ALBANY — A state senator from Harlem has launched a invoice that may require the pension fund to disinvest from firms with ties to privately run prisons, the Each day Information has realized.
“There is no such thing as a cause a progressive state like New York ought to be benefiting from mass incarceration,” mentioned invoice sponsor Sen. Brian Benjamin, a Democrat.
“Passing this invoice wouldn’t solely be the proper factor to do morally, it could profit society economically.”
Underneath the invoice, the state controller, the only real trustee of the state pension fund, can be prohibited from investing in any shares, securities or different obligation of any firm or subsidiary that owns or invests in a for-profit firm that contracts with a authorities to run a jail.
Benjamin, the rating member on the Senate Civil Service and Pensions Committee, argued that “by their very nature, personal, for-profit prisons drive the inhumane observe of incarcerating low-income individuals of colour.”
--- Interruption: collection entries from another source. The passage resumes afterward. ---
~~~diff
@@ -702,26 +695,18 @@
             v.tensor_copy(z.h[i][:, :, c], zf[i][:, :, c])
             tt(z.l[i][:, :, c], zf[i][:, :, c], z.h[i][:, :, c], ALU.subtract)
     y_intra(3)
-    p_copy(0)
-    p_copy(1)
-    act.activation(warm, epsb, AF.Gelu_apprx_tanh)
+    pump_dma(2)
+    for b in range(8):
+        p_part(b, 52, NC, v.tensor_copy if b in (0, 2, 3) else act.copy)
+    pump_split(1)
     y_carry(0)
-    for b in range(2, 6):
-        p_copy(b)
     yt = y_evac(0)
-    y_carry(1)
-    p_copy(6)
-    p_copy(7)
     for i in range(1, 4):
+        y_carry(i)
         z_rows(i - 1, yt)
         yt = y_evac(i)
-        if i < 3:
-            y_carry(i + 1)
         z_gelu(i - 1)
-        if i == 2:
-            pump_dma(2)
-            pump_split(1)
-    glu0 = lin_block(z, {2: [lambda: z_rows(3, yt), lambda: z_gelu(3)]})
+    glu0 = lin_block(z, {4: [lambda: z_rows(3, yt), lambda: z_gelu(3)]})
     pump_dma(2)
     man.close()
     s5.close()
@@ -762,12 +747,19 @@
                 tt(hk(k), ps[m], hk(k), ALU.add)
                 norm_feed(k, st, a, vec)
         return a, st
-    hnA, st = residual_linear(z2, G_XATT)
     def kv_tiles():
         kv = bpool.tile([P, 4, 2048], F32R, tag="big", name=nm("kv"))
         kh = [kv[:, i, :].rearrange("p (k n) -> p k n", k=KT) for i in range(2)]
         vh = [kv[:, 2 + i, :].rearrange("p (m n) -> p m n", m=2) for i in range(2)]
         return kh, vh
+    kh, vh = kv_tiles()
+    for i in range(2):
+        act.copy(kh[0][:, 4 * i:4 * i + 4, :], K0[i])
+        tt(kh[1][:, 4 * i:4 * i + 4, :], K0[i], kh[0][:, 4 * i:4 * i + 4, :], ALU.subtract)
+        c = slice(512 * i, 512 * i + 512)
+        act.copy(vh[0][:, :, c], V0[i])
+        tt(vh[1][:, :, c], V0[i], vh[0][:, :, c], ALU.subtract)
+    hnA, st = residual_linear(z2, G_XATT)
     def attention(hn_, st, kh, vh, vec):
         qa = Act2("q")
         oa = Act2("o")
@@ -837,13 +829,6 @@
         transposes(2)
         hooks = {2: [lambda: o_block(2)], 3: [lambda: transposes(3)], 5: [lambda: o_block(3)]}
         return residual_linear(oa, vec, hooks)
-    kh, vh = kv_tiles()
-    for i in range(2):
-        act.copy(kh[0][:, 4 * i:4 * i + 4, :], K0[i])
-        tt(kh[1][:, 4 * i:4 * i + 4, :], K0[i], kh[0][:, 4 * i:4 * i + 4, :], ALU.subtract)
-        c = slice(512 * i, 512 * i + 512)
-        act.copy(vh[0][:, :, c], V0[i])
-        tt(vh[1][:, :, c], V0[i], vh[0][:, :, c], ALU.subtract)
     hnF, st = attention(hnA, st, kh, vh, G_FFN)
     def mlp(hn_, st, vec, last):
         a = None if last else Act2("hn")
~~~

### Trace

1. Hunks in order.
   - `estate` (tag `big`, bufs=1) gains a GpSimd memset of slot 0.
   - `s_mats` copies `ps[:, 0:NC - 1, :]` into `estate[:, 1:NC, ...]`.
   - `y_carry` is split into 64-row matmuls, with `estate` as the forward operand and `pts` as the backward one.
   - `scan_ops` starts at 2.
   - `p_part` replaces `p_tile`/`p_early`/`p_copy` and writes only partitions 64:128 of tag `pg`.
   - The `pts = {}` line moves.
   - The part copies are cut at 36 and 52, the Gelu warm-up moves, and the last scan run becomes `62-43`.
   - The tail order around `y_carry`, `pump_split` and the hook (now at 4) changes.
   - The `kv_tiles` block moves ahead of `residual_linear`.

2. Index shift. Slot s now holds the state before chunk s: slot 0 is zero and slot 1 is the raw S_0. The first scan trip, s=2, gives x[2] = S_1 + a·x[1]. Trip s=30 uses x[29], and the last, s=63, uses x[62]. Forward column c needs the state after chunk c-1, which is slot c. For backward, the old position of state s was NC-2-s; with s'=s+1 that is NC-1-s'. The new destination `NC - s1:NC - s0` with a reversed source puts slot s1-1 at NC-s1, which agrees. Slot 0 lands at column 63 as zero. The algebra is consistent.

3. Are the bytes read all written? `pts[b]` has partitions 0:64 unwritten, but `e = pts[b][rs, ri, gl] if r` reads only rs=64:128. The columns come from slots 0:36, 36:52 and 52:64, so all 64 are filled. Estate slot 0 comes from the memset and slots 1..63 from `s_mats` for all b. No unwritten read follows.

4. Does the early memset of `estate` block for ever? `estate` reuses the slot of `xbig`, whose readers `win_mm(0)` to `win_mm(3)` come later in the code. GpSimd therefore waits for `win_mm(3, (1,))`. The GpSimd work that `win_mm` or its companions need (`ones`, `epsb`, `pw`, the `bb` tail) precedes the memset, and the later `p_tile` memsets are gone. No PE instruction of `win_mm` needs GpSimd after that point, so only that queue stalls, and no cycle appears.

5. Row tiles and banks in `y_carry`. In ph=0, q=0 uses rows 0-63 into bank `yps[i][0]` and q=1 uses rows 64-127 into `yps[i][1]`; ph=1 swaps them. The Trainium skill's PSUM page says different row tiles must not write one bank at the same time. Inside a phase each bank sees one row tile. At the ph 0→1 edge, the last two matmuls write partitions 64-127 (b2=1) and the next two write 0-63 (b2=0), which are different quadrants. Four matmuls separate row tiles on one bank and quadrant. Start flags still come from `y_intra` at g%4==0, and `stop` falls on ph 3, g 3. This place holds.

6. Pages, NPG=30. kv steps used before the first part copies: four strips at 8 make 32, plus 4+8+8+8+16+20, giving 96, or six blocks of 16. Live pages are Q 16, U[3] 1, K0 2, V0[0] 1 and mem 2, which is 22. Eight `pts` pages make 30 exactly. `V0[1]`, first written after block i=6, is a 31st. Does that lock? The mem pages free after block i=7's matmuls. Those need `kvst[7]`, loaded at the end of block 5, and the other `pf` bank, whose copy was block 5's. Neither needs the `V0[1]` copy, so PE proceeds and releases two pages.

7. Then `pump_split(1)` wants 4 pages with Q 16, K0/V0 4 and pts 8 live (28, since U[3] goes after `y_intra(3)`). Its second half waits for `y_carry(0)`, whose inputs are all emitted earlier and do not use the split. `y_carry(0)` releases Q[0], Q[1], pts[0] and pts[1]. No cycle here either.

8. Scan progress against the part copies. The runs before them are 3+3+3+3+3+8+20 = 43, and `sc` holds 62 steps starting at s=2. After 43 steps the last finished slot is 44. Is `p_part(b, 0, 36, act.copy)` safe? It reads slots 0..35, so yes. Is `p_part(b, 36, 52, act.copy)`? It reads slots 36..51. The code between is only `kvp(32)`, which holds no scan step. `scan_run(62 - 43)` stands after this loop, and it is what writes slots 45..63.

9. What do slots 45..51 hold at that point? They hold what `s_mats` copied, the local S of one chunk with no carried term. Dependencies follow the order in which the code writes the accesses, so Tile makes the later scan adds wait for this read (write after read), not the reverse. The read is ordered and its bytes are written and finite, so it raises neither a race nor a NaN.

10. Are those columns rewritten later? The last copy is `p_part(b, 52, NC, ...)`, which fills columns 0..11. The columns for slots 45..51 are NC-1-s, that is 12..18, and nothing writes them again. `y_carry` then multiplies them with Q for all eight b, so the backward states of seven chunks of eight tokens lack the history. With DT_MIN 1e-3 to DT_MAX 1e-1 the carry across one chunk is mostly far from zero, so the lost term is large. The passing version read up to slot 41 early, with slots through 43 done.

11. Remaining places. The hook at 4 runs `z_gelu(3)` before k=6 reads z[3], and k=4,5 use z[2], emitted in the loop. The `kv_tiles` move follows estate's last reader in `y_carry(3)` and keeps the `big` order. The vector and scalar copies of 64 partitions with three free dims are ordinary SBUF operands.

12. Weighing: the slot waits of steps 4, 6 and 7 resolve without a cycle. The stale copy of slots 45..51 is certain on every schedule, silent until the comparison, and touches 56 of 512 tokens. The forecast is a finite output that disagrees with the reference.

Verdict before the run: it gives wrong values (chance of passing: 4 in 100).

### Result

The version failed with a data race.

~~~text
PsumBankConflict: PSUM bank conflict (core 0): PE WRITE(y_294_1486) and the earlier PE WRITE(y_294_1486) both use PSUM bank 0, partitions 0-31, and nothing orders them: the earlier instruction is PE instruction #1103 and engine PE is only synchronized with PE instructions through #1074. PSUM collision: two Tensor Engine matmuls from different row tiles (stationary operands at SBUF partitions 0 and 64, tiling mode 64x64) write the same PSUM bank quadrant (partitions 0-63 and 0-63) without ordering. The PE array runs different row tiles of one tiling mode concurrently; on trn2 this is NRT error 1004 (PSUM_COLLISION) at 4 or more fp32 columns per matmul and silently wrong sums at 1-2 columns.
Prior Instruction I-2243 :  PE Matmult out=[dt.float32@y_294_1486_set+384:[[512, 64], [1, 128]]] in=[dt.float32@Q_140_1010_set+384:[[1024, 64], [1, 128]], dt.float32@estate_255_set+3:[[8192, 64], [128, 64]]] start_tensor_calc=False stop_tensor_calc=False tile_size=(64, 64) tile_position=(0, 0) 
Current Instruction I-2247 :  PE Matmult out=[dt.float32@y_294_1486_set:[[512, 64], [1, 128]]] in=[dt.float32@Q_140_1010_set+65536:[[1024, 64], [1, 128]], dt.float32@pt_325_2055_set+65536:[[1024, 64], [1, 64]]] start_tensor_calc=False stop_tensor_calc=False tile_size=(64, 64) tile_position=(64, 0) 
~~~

A Benjamin spokesman mentioned the roughly $200 billion state pension fund has about $11.5 million invested in no less than two firms with ties to non-public prisons.
Jennifer Freeman, a spokeswoman for state Controller Thomas DiNapoli, could not affirm the precise quantity, however mentioned the holdings are “minimal.”
Freeman mentioned the controller’s workplace has spoken with Benjamin concerning the laws, however hasn’t taken a place.
DiNapoli in late 2015 introduced his workplace was taking steps to cut back and limit the fund’s funding in personal prisons.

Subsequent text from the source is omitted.